Mais dans ce dossier l’aspect fiscal n’est pas le seul enjeu en question, c’est aussi une importante question démocratique qui se joue. Nos médias locaux souffrent de nombreux maux à cause de cette concurrence étrangère : ils sont appauvris par la captation d’une importante part des revenus publicitaires par les GAFA ; leur indépendance est fragilisée ; ils se trouvent parfois obligés de se regrouper (ce qui nuit à la diversité de l’information) ; des tensions internes entre acteurs locaux (RTBF, TF1, RTL) voient le jour ; les éditeurs de presse se battent entre eux pour perdre le moins possible de revenus; les statuts précaires sont en hausse; etc. Un sondage mené fin 2016 par la Fédération européenne des journalistes auprès de ses organisations membres estime à seulement 34 sur une échelle de 100 le niveau de satisfaction professionnelle des journalistes. Ceux-ci sont souvent contraints de travailler dans de très mauvaises conditions en termes de protection sociale et d’horaires qui les cantonnent souvent à retransmettre des informations vues ailleurs sur Internet, sans avoir le temps de les vérifier ou de les mettre en perspective.

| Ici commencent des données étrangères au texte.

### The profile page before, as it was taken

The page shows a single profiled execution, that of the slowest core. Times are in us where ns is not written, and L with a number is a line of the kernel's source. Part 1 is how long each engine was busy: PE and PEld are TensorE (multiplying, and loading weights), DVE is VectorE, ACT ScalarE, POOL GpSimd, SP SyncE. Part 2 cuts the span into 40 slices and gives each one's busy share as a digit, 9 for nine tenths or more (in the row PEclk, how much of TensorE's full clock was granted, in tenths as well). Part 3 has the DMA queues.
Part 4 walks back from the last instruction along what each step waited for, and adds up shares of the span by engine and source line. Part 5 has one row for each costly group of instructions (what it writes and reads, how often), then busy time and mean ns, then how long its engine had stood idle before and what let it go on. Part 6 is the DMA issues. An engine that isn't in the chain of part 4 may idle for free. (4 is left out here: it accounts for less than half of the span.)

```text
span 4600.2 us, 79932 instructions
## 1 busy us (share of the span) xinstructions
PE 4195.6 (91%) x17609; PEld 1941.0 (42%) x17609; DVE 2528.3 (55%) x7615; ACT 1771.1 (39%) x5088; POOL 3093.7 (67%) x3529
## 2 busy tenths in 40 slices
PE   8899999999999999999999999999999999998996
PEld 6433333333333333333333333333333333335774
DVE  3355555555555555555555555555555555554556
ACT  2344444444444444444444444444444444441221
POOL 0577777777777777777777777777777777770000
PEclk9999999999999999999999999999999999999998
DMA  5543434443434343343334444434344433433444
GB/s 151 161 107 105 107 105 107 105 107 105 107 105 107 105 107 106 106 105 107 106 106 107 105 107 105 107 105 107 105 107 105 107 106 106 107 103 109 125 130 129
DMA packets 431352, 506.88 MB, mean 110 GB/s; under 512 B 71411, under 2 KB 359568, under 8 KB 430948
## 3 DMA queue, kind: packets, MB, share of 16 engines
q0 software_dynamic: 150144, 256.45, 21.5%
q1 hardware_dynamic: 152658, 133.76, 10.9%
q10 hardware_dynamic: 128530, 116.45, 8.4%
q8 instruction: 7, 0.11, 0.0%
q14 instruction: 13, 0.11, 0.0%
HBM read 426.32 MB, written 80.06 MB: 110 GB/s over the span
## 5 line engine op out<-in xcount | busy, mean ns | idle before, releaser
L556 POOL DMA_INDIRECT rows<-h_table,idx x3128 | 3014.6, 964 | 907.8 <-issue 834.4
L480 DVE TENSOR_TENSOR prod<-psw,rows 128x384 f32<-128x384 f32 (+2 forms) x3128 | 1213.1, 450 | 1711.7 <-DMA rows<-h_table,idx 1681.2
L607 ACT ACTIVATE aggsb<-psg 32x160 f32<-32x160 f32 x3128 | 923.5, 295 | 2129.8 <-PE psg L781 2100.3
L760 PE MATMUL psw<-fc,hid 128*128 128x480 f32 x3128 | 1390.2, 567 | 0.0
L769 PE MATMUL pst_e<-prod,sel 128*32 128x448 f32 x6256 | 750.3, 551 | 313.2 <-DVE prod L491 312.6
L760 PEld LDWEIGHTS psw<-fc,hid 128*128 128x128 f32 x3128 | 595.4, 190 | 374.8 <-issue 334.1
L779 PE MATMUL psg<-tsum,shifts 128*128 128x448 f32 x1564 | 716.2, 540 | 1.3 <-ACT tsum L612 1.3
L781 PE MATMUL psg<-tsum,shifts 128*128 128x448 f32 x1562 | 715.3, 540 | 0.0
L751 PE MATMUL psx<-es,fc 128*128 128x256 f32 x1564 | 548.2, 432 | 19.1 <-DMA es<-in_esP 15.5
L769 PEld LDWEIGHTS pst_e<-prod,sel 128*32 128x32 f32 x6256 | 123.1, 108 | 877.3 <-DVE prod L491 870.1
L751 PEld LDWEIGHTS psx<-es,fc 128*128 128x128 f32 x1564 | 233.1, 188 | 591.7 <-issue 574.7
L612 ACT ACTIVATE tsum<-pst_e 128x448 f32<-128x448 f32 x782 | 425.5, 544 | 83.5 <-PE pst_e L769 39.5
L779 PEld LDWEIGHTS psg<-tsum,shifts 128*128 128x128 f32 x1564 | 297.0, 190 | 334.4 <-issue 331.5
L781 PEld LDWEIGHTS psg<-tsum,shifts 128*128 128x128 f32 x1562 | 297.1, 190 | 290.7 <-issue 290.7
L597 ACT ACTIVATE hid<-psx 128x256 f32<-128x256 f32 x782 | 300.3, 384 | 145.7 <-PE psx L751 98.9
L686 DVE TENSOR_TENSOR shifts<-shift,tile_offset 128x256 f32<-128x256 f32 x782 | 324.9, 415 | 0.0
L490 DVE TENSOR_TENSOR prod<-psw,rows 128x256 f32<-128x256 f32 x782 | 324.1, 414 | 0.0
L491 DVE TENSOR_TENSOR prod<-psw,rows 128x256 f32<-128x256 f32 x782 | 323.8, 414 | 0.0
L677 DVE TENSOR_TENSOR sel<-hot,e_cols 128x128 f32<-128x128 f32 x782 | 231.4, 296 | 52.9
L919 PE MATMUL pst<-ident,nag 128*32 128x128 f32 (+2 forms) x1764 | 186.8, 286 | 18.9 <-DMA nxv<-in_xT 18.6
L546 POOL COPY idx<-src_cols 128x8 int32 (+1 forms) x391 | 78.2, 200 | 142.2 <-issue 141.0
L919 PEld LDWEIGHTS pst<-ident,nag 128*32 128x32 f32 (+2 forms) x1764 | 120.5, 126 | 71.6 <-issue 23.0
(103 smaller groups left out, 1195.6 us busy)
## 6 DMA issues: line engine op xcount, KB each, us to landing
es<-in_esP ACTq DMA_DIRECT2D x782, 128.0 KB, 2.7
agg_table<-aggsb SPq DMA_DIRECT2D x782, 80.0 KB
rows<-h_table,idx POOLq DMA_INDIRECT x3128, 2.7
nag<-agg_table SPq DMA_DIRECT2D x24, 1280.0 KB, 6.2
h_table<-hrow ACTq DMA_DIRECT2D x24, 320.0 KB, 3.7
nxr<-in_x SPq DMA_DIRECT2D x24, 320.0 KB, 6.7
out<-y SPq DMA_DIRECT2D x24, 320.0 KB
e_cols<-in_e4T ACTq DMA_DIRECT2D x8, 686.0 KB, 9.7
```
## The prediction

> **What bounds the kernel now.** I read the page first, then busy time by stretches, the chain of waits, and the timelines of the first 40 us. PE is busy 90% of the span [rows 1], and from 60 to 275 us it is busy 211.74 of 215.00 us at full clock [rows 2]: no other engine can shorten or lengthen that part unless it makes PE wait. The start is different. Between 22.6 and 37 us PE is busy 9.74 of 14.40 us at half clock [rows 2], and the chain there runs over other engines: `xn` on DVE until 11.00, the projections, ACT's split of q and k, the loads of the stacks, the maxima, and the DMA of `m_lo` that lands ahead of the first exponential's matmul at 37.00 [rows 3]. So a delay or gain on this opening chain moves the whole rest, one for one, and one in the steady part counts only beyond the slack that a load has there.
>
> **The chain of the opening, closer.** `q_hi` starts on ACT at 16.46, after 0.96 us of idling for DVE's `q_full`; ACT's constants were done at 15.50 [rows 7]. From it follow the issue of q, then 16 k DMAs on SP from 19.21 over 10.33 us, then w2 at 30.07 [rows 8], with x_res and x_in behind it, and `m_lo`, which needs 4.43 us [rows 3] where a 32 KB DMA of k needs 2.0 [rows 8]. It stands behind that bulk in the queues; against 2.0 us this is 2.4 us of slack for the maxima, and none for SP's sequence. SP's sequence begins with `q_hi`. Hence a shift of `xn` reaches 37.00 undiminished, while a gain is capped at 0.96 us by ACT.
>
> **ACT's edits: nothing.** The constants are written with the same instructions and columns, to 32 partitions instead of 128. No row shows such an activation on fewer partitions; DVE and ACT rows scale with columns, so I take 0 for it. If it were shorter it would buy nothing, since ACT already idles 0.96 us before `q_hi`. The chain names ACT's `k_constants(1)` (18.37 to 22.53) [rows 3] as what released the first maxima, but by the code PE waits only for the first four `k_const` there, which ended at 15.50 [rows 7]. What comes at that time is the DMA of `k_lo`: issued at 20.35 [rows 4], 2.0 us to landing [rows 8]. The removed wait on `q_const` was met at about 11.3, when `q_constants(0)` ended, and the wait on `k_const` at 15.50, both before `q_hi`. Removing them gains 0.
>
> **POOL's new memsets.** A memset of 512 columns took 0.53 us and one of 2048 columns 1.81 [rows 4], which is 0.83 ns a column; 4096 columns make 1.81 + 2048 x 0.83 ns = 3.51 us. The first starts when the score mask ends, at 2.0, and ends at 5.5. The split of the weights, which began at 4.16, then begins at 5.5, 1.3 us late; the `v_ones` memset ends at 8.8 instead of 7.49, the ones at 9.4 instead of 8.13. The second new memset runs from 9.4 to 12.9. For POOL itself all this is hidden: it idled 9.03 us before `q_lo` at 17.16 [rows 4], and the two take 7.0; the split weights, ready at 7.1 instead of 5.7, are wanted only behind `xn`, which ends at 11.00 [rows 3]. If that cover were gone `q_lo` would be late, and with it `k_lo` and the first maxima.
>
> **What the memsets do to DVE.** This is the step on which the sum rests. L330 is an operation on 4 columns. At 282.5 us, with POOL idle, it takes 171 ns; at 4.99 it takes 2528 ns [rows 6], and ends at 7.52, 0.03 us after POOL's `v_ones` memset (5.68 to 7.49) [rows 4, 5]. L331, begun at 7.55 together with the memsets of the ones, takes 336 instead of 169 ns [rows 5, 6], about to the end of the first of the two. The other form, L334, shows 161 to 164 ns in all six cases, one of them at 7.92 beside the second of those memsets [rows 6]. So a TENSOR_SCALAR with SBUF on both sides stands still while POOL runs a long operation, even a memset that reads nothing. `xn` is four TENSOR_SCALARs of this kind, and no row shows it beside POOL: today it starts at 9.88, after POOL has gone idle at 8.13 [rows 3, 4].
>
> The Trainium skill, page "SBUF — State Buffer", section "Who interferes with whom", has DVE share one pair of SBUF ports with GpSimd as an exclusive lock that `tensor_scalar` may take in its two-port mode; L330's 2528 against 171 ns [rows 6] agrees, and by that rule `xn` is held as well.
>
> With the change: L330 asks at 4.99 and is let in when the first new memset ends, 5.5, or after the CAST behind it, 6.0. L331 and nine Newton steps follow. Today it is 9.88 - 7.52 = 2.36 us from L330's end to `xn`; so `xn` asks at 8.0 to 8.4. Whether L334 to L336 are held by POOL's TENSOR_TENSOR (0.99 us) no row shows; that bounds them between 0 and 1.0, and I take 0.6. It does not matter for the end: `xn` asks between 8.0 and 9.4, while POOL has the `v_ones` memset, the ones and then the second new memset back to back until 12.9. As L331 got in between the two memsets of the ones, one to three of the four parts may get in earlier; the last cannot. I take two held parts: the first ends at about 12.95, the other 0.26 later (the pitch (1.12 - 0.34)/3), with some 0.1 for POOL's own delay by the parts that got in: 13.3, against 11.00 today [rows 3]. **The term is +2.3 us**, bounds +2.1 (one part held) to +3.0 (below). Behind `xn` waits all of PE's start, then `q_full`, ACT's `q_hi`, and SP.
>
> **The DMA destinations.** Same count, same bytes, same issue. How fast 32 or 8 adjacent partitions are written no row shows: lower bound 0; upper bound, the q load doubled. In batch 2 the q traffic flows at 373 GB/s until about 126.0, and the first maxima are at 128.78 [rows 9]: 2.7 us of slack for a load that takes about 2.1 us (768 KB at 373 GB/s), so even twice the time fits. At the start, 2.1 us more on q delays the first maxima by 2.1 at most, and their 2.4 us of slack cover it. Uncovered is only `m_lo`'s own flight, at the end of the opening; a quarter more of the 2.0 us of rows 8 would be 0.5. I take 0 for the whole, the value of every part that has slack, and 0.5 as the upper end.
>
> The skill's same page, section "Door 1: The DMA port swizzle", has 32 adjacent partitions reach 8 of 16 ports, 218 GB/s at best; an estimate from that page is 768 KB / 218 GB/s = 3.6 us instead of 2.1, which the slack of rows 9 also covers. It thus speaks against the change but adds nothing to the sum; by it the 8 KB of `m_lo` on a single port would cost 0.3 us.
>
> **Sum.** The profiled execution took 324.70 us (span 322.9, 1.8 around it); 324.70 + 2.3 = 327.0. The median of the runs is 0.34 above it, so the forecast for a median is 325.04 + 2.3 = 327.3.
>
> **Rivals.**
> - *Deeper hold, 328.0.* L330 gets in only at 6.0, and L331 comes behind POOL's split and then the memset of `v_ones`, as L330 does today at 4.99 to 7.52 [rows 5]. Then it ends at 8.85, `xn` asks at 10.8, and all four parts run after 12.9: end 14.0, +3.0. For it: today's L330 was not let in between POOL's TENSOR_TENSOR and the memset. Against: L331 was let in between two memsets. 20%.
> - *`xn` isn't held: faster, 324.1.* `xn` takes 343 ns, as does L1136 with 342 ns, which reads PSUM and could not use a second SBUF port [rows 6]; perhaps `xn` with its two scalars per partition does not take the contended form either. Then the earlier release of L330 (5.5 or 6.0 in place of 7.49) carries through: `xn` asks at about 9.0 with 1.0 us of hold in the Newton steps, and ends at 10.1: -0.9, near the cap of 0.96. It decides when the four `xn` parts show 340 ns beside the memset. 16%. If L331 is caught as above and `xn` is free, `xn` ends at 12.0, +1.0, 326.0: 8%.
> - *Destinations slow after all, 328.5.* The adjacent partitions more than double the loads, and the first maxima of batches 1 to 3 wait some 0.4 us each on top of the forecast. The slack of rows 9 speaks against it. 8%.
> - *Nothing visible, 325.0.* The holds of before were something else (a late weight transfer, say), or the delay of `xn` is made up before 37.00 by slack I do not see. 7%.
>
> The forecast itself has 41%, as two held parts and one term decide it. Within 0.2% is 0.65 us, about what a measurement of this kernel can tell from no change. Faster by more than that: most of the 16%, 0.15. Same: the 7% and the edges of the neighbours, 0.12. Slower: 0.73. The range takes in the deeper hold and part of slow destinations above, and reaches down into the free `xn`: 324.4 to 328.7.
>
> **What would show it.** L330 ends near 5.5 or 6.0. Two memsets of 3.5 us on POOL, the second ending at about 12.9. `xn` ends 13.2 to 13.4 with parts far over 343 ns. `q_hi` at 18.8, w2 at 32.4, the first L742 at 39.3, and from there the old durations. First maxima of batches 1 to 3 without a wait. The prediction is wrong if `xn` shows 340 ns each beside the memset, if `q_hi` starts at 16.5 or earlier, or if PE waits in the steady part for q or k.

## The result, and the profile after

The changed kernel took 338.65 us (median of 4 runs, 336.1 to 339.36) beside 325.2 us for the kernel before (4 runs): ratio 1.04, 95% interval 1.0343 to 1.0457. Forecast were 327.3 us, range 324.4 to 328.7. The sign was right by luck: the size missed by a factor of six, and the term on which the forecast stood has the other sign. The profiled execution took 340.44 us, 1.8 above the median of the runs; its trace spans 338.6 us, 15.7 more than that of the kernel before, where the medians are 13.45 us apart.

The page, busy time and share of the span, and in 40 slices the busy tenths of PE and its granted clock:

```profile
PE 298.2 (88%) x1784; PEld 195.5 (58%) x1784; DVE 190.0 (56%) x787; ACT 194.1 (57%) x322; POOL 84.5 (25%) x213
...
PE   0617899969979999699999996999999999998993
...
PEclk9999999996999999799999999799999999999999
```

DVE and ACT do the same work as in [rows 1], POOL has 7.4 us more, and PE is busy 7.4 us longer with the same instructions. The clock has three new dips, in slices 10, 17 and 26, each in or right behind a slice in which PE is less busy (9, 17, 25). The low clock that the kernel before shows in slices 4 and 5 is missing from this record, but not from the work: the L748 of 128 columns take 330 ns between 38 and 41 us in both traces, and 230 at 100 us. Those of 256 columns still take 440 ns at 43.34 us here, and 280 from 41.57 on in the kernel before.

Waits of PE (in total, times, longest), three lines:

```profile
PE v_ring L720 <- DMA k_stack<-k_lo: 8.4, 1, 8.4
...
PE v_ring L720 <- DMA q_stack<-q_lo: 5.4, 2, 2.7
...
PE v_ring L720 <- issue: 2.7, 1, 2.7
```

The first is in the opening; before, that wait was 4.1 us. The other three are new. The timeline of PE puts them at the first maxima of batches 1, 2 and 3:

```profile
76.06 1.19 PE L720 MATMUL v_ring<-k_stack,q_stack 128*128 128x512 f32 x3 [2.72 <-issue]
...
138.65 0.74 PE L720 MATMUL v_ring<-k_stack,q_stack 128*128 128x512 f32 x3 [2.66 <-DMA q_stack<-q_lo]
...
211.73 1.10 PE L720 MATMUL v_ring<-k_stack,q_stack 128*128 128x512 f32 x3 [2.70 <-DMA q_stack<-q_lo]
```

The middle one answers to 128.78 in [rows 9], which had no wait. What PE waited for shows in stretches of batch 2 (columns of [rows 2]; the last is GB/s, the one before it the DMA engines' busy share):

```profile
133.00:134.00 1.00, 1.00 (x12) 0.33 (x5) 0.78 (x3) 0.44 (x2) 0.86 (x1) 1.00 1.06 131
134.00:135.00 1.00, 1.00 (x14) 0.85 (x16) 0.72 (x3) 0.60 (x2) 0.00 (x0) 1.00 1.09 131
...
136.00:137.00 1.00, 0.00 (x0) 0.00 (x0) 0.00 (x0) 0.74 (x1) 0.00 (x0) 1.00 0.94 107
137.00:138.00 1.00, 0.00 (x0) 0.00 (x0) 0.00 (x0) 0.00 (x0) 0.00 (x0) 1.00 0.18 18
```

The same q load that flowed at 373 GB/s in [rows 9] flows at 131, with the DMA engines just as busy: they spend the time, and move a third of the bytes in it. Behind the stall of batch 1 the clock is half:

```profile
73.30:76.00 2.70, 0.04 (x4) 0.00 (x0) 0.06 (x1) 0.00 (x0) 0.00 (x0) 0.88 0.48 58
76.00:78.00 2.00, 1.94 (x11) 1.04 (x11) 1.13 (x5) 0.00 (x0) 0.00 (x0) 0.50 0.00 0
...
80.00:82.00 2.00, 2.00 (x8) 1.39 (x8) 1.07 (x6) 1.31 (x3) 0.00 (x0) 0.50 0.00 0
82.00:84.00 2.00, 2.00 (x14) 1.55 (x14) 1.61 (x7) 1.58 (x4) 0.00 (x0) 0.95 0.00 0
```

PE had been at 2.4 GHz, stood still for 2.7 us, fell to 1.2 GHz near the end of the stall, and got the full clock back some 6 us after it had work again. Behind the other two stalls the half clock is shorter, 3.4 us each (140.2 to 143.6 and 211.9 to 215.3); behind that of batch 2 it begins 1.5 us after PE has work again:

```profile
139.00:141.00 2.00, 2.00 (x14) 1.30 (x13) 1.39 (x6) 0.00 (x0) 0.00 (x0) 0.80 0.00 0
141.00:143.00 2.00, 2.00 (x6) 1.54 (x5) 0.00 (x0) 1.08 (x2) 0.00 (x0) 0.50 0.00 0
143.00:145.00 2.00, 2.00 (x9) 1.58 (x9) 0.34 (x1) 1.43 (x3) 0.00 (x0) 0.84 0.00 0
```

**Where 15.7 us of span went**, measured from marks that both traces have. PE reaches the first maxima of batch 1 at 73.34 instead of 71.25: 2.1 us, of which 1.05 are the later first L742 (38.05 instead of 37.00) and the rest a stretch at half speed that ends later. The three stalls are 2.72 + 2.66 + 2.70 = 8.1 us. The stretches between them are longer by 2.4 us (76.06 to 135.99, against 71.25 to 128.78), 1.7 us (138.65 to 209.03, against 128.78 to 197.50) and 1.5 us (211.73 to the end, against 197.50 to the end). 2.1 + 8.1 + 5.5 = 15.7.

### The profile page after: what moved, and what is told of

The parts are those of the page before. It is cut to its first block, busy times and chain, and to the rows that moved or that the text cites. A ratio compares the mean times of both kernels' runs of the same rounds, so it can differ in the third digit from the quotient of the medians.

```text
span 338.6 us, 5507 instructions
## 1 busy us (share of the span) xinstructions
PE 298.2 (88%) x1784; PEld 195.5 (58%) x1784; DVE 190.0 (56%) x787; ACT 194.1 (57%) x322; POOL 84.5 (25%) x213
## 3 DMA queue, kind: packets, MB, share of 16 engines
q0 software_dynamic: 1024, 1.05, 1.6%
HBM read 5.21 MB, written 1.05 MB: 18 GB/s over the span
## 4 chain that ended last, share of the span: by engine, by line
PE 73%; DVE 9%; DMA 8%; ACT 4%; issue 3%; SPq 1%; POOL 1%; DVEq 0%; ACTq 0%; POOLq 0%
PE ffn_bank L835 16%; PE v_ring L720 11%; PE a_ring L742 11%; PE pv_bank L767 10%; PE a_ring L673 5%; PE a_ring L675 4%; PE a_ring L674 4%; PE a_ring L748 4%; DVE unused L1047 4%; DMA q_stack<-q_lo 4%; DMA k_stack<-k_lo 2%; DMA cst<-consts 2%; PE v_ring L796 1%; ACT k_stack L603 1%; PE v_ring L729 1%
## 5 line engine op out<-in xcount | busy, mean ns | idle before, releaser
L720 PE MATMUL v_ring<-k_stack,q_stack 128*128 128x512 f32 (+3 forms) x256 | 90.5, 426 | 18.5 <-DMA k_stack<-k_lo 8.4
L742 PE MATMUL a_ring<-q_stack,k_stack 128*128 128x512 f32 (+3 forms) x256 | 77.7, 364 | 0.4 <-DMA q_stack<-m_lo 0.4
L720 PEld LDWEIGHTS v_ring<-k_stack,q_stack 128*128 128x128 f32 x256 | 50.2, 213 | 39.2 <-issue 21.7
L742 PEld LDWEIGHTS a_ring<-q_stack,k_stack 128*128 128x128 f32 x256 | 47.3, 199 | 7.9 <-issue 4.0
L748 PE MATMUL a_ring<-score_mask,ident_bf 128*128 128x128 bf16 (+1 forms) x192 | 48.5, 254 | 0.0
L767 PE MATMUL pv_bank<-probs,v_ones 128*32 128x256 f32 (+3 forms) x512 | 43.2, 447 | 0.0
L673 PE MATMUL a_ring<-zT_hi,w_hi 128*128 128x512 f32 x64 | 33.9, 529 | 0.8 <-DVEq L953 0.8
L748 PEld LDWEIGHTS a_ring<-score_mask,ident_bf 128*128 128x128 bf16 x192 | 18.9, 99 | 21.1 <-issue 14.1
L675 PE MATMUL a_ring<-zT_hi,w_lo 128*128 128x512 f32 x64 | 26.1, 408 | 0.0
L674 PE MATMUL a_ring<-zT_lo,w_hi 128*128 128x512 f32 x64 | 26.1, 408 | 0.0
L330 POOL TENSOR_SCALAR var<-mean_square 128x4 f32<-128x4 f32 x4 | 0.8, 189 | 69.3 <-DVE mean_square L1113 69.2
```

C’est pourquoi j’estime qu’une part significative des recettes générées par la taxe GAFA doit être consacrée aux secteurs des médias, de l’éducation ou encore de la culture qui connaissent de nombreuses difficultés financières alors qu’ils sont fondamentaux. Cette nouvelle rentrée financière doit revenir prioritairement aux Communautés qui disposent des compétences afin d’augmenter les aides à la presse et renforcer l’éducation aux médias, qui n’atteint pas aujourd’hui 2 millions d’euros au budget de la Fédération Wallonie-Bruxelles et qui est pourtant si importante pour lutter efficacement contre les obscurantismes, les fake-news et le rejet de l’autre.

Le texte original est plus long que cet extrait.